Hoffnung für Strecke Frankfurt–Luzern–Mailand

Auch von den übrigen Forderungen des VVL wollen die SBB nichts wissen. Der VVL hat beantragt, die internationalen Verbindungen ab Luzern nach Mailand beizubehalten und auszubauen. Auch hier betonen die SBB die geringere Fahrzeit trotz Umsteigen in Arth-Goldau. Zudem werde die Tourismusdestination Luzern-Vierwaldstättersee gestärkt, weil Gäste aus Italien (Abfahrt um 10.15 Uhr in Mailand) direkt nach Luzern gelangen und ebenso direkt zurück (16.18 Uhr ab Luzern). Auch arbeiten die SBB mit den deutschen und italienischen Partnern daran, ab Dezember 2017 eine neue Direktverbindung von Frankfurt am Main via Luzern nach Mailand anzubieten.

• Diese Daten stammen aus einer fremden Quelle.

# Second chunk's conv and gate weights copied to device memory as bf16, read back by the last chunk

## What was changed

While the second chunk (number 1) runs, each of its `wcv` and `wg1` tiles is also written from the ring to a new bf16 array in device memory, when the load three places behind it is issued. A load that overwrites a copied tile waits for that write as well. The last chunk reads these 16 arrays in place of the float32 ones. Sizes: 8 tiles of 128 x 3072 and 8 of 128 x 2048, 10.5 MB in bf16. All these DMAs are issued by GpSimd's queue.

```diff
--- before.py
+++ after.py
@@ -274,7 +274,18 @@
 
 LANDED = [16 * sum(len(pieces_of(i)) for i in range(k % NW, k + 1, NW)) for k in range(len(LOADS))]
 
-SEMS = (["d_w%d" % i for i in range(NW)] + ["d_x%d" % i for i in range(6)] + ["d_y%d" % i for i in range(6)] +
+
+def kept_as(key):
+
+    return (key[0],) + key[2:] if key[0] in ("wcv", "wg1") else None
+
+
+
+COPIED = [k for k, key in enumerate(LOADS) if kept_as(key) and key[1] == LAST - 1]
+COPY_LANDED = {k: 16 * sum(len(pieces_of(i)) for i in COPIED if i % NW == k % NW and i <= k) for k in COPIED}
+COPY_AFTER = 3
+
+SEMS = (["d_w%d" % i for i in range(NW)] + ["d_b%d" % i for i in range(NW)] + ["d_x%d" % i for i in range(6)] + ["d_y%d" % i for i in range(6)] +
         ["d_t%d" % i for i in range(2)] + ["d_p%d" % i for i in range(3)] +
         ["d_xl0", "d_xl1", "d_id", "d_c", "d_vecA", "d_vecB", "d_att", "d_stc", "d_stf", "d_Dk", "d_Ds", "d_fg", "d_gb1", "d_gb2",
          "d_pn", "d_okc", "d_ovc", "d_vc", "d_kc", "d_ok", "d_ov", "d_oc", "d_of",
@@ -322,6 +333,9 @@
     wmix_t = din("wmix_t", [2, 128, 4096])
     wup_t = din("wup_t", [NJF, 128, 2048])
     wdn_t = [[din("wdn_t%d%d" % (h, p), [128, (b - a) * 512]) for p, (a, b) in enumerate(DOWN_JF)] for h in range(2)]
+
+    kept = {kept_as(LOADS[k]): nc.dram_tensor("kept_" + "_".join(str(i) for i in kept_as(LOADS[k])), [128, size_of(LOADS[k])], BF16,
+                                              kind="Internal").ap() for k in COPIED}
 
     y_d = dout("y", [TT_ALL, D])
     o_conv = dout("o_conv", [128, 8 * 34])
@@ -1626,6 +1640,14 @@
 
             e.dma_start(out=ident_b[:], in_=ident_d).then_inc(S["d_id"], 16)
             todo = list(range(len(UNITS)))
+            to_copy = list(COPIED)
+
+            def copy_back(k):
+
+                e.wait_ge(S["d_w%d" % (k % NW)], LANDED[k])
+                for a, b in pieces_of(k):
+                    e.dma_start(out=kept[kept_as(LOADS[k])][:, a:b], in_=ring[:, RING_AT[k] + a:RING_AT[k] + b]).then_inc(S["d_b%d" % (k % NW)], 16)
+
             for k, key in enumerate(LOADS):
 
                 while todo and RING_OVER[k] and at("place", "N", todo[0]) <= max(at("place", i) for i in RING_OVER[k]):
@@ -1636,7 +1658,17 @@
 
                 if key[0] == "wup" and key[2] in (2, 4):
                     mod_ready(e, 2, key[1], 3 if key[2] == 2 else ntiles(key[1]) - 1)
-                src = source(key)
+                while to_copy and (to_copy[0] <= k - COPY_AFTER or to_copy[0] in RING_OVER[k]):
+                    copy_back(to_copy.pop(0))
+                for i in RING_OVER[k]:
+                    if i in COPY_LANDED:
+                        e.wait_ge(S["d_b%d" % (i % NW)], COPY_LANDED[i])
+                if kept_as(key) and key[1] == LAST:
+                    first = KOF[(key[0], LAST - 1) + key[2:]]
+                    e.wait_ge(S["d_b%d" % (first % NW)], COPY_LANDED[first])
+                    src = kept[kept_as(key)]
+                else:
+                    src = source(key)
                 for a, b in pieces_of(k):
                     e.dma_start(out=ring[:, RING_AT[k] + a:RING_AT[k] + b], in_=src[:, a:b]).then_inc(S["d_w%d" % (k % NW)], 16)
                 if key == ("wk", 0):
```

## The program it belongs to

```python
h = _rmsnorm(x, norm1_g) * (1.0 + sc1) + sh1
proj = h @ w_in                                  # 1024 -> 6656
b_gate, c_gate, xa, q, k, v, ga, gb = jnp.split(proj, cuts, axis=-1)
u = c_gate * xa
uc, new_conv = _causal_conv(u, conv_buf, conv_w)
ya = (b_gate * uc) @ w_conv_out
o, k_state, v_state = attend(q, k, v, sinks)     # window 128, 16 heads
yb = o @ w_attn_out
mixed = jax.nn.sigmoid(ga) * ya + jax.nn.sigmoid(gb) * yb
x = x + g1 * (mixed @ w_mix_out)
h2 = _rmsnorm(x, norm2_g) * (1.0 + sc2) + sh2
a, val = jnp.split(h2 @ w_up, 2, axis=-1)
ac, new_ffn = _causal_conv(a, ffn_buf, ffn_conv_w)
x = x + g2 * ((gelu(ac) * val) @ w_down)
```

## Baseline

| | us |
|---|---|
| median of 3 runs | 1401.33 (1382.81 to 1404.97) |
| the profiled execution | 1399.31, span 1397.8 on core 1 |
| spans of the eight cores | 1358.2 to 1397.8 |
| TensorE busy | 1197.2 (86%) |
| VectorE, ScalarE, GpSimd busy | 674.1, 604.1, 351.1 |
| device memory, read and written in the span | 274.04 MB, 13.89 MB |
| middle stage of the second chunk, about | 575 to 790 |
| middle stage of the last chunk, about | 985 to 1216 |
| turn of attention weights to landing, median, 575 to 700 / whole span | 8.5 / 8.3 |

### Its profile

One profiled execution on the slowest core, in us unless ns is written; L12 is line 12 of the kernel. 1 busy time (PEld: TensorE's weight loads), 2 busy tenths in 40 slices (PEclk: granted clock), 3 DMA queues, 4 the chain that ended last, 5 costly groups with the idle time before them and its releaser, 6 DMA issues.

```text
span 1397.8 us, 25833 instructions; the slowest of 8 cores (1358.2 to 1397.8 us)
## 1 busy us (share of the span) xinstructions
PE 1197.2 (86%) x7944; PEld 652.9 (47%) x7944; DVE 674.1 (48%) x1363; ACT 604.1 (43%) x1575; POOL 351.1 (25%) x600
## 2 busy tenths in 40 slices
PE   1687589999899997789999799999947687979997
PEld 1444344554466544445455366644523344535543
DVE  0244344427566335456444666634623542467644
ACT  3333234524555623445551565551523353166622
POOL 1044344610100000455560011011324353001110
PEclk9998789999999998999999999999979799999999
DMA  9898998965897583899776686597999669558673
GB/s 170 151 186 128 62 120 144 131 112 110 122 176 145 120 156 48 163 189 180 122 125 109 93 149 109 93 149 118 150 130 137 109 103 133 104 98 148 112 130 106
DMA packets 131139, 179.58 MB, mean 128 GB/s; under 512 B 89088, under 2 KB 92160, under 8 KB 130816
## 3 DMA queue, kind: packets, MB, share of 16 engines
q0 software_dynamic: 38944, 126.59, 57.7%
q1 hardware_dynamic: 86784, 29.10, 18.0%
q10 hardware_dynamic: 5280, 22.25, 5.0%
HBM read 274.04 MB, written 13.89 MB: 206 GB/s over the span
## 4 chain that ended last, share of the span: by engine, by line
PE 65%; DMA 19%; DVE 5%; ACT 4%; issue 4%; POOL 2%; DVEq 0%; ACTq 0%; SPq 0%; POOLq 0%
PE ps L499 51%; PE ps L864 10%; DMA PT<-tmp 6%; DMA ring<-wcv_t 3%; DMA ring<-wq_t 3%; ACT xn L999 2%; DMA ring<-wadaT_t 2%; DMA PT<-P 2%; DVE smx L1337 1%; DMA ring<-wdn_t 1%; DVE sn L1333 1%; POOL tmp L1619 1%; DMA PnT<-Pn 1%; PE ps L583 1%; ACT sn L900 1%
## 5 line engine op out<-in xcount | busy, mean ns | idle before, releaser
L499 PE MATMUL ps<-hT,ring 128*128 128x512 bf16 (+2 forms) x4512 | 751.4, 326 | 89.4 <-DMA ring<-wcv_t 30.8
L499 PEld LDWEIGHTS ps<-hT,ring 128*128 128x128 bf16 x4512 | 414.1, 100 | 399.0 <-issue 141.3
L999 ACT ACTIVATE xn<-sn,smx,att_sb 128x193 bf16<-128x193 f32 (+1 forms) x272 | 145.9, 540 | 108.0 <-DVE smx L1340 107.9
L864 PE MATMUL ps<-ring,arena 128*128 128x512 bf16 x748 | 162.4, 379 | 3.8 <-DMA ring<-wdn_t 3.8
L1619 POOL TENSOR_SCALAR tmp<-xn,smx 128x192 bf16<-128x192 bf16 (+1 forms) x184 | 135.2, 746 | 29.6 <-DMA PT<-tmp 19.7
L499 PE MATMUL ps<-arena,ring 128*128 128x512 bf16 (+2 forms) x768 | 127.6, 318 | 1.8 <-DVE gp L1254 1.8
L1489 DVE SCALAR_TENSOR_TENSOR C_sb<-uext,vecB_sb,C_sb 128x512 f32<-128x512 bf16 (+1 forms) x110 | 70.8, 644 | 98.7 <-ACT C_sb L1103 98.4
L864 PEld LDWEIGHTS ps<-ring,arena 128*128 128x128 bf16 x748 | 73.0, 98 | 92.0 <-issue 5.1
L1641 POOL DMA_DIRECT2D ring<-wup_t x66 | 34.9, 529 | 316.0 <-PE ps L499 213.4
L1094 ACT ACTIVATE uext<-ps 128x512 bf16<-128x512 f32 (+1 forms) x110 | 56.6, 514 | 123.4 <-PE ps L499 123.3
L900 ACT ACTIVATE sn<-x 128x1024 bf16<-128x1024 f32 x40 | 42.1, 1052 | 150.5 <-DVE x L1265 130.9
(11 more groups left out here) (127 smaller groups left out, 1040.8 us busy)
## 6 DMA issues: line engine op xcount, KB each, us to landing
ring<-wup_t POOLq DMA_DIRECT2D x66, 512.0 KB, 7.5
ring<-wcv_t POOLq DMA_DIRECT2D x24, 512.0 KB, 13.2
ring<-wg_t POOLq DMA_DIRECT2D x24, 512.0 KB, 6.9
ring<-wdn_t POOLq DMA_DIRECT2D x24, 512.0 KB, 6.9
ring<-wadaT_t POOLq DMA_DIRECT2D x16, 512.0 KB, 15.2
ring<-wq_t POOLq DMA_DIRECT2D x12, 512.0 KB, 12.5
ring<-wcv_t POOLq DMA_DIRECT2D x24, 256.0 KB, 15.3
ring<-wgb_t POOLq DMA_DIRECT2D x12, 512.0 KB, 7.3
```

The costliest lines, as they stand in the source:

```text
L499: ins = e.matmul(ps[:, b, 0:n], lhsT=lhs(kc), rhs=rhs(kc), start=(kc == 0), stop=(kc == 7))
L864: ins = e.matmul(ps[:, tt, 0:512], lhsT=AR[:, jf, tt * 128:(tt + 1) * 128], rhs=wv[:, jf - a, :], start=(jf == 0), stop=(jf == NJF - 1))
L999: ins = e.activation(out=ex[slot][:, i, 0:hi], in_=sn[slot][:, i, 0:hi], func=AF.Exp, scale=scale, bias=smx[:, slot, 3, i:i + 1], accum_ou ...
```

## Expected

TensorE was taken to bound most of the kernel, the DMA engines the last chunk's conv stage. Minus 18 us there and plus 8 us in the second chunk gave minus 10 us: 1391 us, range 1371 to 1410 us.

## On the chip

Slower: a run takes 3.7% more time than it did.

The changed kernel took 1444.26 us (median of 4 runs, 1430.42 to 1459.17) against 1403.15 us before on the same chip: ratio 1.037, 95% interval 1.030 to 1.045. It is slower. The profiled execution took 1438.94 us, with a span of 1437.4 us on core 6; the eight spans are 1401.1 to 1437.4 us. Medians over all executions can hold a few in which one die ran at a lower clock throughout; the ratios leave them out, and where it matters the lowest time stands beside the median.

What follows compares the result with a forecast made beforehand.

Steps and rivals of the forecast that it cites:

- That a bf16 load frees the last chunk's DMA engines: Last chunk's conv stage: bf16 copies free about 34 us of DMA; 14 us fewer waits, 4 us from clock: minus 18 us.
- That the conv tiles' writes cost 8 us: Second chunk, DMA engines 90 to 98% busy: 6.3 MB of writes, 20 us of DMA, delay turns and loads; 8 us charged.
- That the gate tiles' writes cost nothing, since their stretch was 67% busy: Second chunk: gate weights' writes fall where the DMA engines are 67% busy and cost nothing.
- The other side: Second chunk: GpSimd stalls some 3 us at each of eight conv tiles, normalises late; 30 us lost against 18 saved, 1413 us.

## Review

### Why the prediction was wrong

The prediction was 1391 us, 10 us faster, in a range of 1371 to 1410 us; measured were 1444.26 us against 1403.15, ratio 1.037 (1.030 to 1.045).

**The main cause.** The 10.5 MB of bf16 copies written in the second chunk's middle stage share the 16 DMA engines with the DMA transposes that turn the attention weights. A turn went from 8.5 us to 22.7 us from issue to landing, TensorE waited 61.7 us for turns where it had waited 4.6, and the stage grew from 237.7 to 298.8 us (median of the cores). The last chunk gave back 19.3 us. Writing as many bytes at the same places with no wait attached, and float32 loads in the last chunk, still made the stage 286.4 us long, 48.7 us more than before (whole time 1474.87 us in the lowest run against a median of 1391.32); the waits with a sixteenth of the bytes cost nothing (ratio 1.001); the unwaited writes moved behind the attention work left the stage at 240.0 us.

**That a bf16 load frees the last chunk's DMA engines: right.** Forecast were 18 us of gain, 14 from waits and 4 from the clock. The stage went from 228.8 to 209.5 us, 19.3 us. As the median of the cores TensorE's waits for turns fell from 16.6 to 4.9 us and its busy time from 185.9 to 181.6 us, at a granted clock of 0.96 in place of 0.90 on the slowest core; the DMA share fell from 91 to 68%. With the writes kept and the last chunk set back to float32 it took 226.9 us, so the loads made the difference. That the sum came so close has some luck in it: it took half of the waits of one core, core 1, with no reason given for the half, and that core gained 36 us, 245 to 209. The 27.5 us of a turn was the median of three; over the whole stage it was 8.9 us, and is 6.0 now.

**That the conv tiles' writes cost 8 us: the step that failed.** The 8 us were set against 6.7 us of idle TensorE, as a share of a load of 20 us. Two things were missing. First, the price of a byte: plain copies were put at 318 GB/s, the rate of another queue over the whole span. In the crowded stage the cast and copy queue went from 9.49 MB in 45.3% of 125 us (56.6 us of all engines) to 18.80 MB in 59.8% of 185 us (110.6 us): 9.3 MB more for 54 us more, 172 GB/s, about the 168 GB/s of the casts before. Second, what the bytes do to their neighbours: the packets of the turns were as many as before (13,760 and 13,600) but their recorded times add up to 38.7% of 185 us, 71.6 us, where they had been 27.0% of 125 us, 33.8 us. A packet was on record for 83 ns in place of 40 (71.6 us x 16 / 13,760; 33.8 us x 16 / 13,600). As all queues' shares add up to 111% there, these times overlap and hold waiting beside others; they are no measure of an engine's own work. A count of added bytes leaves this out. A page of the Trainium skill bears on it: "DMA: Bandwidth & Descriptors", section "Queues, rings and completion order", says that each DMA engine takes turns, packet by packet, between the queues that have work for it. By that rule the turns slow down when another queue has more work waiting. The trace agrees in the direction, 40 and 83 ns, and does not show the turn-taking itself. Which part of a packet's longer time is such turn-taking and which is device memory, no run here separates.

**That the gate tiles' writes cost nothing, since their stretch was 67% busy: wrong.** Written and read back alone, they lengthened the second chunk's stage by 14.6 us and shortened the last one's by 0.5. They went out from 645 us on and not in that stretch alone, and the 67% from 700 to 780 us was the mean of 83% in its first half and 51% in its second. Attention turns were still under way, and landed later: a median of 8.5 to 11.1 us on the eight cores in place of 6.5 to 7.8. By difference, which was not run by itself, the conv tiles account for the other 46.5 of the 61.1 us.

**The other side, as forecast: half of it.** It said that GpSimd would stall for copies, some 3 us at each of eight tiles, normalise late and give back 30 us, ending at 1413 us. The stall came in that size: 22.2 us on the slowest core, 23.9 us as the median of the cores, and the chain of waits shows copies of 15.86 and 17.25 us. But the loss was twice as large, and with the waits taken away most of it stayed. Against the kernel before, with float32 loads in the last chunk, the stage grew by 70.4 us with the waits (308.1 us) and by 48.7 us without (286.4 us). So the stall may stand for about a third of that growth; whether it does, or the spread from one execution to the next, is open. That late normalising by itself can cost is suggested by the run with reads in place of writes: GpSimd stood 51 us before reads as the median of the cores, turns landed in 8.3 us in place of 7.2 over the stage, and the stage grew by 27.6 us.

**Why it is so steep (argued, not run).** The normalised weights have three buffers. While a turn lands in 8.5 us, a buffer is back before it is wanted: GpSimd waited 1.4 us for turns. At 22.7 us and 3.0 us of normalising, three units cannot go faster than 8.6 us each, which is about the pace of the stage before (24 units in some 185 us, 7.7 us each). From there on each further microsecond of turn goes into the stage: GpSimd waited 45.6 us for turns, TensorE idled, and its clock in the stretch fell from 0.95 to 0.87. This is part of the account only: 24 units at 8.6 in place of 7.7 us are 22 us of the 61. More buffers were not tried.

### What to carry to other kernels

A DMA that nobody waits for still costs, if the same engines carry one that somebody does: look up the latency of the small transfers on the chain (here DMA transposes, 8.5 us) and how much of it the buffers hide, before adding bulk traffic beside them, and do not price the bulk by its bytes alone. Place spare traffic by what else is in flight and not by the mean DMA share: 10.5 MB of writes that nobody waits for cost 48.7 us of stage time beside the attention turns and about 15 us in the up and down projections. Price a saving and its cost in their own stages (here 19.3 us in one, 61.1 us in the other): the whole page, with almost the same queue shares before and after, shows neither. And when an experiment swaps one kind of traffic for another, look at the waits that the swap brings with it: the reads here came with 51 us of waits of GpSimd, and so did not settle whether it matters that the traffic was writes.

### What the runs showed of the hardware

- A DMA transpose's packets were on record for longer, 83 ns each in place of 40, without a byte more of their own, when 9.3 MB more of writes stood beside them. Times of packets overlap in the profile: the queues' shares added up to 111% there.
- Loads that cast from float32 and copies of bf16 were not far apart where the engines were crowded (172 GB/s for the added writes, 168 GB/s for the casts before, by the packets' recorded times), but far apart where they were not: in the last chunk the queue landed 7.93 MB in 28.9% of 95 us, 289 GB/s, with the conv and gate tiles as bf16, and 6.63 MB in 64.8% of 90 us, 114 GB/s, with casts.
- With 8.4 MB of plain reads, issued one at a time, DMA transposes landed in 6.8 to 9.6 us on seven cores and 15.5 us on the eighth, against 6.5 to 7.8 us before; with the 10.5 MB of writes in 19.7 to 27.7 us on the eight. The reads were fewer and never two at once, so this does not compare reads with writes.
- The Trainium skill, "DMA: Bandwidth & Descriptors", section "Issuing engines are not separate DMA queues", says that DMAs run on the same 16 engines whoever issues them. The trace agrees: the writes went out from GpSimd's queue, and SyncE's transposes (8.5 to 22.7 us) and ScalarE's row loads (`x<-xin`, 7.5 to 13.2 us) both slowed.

Eine weitere Forderung des VVL betrifft das Vorziehen von Infrastrukturausbauten auf der Achse Zürich–Zug–Luzern–Sursee. Hier verweisen die SBB auf das Bundesamt für Verkehr, welches für die Planung des Bahn-Ausbauschritts 2030 zuständig ist. Eine Absage erteilen die SBB dem Anliegen des VVL, die Interregio­züge via Zürich-Enge zusätzlich in Ebikon halten zu lassen.

Der VVL nimmt die Stellungnahme der SBB «zur Kenntnis», sagt Sprecher Christoph Zurflüh. Mit dem Brief habe der VVL kurz-, aber auch langfristige Probleme ansprechen wollen. Was die Gotthardlinie betrifft, seien die gestrichenen Direktverbindungen am Morgen zwar eine Komforteinbusse für die Luzerner Passagiere, dafür sei man schneller im Süden. Angesprochen auf die langfristige Bahnentwicklung meint Zurflüh: «Unsere Region hat von den letzten nationalen Bahnausbauschritten nur marginal profitiert.» Deshalb müssten nun für die Zentralschweiz im kommenden Ausbauschritt 2030 substanzielle Verbesserungen auf dieser Hauptachse enthalten sein. Nächstes Jahr wird der Bundesrat dazu die Vernehmlassungsvorlage verabschieden.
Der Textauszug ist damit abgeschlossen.